From the entries below, please gather each line containing the string "logits".

START Data for analysis

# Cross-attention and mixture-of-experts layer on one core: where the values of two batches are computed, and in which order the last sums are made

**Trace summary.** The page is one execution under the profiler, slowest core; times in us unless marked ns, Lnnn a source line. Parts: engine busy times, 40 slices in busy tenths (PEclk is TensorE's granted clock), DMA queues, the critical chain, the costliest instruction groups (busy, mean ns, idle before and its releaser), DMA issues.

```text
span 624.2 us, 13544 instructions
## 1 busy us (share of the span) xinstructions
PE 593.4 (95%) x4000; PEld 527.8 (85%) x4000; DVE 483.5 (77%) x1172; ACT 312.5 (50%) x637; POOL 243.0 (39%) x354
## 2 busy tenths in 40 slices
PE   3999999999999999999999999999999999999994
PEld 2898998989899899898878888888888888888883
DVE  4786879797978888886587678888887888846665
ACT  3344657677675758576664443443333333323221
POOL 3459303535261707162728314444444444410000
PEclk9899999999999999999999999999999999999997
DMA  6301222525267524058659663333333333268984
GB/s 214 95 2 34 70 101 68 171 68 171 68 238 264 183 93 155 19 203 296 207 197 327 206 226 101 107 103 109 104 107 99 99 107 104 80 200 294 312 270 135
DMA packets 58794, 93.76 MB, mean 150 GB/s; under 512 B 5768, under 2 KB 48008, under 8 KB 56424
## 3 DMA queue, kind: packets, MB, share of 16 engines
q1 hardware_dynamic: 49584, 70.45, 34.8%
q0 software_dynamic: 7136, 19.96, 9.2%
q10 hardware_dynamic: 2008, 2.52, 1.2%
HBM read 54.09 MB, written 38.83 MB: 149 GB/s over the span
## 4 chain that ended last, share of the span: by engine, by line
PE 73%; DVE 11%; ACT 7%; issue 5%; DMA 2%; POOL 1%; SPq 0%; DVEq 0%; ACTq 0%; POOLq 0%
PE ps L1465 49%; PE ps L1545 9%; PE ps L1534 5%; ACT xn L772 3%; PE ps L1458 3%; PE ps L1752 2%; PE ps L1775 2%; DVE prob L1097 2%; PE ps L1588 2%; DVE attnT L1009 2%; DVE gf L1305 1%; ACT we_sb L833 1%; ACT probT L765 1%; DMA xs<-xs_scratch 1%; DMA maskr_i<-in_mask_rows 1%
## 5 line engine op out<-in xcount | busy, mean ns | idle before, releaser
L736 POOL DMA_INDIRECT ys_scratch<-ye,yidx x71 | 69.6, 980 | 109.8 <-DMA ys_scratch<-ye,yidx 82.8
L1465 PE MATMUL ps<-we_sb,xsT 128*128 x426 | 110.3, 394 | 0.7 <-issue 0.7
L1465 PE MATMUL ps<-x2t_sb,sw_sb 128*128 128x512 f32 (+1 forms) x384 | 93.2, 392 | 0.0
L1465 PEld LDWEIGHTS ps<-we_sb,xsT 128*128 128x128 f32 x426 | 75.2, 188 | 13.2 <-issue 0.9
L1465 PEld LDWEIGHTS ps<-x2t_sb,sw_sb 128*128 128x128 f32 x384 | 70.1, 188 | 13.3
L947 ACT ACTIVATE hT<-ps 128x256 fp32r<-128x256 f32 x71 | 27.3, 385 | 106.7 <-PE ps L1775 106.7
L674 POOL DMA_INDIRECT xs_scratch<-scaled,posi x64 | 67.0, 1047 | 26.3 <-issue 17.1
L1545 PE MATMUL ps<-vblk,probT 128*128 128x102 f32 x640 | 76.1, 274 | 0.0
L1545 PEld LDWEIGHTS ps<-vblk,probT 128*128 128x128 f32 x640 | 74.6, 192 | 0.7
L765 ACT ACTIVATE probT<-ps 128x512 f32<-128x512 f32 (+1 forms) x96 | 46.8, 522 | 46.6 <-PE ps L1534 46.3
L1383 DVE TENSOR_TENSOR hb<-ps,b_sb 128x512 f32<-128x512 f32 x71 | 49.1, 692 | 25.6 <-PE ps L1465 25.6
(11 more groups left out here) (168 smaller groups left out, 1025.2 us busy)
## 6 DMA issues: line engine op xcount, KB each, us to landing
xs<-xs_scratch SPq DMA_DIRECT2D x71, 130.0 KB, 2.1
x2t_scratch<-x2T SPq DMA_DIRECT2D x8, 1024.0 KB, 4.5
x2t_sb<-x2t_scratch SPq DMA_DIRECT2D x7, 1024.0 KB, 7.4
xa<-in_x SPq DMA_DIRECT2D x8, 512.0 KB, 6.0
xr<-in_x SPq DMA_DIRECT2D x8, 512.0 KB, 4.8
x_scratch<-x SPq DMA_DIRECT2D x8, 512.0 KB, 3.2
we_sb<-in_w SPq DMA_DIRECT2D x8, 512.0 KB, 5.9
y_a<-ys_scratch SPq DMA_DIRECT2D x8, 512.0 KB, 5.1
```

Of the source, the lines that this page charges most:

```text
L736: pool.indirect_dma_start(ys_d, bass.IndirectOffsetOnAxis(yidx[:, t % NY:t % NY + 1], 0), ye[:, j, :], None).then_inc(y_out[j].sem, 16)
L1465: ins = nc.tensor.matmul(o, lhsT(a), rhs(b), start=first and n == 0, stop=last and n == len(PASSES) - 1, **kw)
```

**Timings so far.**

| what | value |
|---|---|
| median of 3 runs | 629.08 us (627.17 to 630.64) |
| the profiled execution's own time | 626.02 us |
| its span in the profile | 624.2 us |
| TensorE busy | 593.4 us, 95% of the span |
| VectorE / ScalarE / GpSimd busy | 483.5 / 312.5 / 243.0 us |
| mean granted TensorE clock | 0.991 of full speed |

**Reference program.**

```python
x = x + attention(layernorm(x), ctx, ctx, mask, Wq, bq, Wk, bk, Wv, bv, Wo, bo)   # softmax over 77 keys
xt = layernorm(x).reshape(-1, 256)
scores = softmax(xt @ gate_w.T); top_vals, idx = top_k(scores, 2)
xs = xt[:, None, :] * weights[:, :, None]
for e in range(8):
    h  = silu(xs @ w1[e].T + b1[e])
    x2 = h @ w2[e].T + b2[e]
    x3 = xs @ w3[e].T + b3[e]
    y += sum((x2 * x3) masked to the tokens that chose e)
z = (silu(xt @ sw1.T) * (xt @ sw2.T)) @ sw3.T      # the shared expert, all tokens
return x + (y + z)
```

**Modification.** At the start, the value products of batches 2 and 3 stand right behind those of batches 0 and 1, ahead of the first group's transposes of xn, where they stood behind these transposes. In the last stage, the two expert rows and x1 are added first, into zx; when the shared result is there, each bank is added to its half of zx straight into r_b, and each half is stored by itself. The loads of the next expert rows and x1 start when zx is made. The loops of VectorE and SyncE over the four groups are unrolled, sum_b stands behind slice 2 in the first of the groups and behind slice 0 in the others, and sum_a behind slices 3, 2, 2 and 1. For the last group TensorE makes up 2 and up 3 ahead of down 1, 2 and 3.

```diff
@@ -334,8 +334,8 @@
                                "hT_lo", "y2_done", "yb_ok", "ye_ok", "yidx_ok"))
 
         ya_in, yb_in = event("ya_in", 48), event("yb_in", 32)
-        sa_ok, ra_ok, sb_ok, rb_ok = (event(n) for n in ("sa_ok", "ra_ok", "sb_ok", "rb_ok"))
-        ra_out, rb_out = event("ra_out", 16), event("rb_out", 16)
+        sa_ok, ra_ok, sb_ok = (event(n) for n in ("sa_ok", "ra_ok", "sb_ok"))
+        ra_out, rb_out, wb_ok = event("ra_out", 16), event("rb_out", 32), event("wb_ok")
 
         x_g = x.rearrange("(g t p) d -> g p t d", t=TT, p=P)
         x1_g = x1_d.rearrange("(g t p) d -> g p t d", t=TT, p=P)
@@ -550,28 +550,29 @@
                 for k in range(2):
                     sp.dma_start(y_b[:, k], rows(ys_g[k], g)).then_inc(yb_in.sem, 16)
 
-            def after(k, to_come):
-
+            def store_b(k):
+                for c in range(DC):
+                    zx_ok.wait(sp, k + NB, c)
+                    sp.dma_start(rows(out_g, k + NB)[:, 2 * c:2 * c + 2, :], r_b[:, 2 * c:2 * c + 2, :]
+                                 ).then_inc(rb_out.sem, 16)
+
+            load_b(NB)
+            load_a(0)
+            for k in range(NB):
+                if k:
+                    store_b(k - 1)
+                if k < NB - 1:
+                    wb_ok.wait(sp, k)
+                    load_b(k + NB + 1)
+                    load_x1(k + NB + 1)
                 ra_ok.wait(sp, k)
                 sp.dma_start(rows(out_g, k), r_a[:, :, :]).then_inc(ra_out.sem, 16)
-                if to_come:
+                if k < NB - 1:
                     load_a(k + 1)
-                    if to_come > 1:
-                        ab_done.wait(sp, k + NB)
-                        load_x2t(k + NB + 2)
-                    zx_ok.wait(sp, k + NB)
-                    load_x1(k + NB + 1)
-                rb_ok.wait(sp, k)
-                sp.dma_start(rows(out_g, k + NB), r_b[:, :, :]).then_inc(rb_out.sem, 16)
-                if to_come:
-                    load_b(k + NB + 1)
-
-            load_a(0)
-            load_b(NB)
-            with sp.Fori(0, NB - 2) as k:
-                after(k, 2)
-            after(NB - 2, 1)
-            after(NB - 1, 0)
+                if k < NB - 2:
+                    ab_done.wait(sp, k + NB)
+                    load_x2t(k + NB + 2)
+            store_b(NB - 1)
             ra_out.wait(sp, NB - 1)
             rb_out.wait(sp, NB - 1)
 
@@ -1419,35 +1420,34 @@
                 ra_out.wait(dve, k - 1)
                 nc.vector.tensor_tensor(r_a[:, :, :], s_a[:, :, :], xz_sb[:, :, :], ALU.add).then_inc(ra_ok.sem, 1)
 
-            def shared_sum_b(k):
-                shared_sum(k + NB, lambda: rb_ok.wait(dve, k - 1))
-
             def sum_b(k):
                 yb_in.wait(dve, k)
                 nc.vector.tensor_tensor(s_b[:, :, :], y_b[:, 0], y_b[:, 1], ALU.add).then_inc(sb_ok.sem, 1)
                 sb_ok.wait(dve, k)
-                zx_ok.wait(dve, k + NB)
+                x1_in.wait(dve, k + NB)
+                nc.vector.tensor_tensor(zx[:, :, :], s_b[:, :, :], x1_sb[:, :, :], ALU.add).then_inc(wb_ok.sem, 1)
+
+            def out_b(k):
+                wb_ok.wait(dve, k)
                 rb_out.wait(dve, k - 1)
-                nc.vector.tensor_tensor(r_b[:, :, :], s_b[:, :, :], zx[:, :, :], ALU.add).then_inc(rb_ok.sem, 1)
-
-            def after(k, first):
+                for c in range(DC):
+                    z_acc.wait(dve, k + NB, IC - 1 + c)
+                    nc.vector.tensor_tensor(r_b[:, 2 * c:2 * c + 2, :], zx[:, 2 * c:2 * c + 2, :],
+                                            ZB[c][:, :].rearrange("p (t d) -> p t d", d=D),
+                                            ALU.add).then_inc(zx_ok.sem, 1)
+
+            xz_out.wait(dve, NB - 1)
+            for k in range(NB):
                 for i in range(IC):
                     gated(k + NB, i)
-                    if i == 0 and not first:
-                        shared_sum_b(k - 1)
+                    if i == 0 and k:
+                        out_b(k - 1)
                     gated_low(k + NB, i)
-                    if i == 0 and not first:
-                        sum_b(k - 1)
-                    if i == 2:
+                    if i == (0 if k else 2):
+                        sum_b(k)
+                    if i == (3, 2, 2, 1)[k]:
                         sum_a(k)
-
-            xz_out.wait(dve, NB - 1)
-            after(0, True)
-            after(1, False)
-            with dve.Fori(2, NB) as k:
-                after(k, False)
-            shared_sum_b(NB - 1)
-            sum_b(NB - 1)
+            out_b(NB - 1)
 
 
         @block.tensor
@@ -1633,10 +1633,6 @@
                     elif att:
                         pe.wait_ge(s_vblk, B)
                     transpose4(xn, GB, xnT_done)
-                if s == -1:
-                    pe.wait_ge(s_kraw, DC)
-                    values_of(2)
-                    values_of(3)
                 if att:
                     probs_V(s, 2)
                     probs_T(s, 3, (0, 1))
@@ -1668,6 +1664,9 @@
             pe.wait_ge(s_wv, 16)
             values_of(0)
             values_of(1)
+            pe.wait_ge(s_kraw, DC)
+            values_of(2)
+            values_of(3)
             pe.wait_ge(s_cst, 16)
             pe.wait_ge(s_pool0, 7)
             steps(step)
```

END Data for analysis
START Data for analysis

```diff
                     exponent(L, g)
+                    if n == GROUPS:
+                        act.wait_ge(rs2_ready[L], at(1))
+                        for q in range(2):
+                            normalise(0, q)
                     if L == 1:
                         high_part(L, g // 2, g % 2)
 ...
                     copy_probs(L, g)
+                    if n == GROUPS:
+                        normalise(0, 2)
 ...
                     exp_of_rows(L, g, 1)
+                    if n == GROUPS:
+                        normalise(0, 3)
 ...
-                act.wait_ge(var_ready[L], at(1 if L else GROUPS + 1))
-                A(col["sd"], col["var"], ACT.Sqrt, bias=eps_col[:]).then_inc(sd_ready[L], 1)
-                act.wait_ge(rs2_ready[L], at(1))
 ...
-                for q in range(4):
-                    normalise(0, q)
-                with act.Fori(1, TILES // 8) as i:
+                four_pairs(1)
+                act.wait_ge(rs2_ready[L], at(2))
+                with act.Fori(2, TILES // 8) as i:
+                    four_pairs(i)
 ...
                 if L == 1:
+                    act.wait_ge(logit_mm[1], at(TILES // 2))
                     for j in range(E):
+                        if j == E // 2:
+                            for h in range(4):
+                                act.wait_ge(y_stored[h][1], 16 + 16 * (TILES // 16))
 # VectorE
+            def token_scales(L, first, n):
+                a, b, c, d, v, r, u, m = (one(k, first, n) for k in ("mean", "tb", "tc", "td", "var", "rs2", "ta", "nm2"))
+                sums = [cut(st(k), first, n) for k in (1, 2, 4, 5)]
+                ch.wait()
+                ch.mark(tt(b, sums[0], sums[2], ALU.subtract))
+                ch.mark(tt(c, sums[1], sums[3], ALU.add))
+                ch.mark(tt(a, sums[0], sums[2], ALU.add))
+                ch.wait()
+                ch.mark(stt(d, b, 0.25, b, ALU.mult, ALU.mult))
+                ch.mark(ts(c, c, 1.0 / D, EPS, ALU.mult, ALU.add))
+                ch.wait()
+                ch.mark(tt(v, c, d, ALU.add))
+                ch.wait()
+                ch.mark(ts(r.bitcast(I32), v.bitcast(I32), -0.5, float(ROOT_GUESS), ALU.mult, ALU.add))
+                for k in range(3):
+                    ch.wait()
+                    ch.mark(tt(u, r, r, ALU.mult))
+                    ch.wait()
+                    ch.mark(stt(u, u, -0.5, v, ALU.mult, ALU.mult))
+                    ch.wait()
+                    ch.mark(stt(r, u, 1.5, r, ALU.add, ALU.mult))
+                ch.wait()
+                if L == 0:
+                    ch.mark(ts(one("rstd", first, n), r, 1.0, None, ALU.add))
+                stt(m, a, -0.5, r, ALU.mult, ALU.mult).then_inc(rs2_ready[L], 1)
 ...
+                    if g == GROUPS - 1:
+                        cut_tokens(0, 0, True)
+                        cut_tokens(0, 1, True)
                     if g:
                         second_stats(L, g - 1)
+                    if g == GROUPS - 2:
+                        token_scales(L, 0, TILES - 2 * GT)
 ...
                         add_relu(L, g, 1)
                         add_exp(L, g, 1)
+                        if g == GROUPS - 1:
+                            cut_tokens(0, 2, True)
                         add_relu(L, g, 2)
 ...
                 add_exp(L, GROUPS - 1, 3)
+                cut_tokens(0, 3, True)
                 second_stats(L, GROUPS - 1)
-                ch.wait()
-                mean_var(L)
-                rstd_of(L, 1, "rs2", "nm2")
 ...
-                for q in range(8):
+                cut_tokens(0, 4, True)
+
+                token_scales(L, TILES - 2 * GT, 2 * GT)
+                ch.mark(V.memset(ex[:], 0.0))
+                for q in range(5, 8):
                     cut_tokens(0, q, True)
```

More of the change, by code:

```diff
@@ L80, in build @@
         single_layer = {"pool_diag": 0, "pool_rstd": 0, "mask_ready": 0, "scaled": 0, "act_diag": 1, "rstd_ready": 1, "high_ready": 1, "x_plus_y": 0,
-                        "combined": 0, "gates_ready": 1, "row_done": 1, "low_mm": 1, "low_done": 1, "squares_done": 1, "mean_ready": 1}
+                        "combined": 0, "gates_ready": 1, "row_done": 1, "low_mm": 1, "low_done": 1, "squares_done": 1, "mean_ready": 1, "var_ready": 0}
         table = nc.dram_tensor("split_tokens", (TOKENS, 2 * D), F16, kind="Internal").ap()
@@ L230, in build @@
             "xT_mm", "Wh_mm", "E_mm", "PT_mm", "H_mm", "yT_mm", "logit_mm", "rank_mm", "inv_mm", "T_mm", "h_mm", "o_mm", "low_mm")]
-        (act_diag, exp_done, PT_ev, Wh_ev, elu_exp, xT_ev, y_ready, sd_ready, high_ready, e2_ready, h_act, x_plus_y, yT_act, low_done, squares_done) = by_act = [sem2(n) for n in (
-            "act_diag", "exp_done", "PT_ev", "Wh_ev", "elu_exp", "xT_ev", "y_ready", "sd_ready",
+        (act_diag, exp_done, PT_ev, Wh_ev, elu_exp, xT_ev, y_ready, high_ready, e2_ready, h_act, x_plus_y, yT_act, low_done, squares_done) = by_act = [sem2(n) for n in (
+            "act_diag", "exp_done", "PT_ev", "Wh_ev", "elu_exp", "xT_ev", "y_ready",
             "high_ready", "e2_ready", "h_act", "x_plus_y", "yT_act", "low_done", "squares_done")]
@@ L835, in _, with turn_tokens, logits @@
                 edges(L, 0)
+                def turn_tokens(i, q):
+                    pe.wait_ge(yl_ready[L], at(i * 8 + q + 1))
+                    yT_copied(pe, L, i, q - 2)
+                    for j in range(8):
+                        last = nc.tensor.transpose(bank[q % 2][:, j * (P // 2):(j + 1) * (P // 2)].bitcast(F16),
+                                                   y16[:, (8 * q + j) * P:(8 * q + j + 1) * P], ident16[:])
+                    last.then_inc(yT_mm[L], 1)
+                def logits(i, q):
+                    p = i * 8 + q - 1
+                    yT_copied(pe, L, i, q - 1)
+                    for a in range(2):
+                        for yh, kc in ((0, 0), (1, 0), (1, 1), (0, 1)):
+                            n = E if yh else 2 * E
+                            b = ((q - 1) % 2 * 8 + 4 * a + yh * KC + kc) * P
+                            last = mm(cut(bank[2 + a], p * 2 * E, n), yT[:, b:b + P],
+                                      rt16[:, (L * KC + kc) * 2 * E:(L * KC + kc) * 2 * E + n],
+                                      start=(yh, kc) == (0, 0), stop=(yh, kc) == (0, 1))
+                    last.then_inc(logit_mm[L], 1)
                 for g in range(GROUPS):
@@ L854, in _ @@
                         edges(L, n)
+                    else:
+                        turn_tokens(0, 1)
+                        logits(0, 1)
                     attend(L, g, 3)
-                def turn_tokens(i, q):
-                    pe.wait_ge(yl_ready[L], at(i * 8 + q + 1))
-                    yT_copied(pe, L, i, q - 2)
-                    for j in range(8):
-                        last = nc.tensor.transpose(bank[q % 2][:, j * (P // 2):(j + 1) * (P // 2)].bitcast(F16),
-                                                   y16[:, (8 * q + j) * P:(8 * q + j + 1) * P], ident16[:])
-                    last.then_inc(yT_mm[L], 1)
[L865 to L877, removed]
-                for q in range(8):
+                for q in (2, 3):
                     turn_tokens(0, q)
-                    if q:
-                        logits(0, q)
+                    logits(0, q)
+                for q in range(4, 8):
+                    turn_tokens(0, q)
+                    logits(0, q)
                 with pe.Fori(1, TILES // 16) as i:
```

END Data for analysis

§ **Task response**:
@@ L835, in _, with turn_tokens, logits @@
+                def logits(i, q):
+                        logits(0, 1)
-                        logits(0, q)
+                    logits(0, q)
+                    logits(0, q)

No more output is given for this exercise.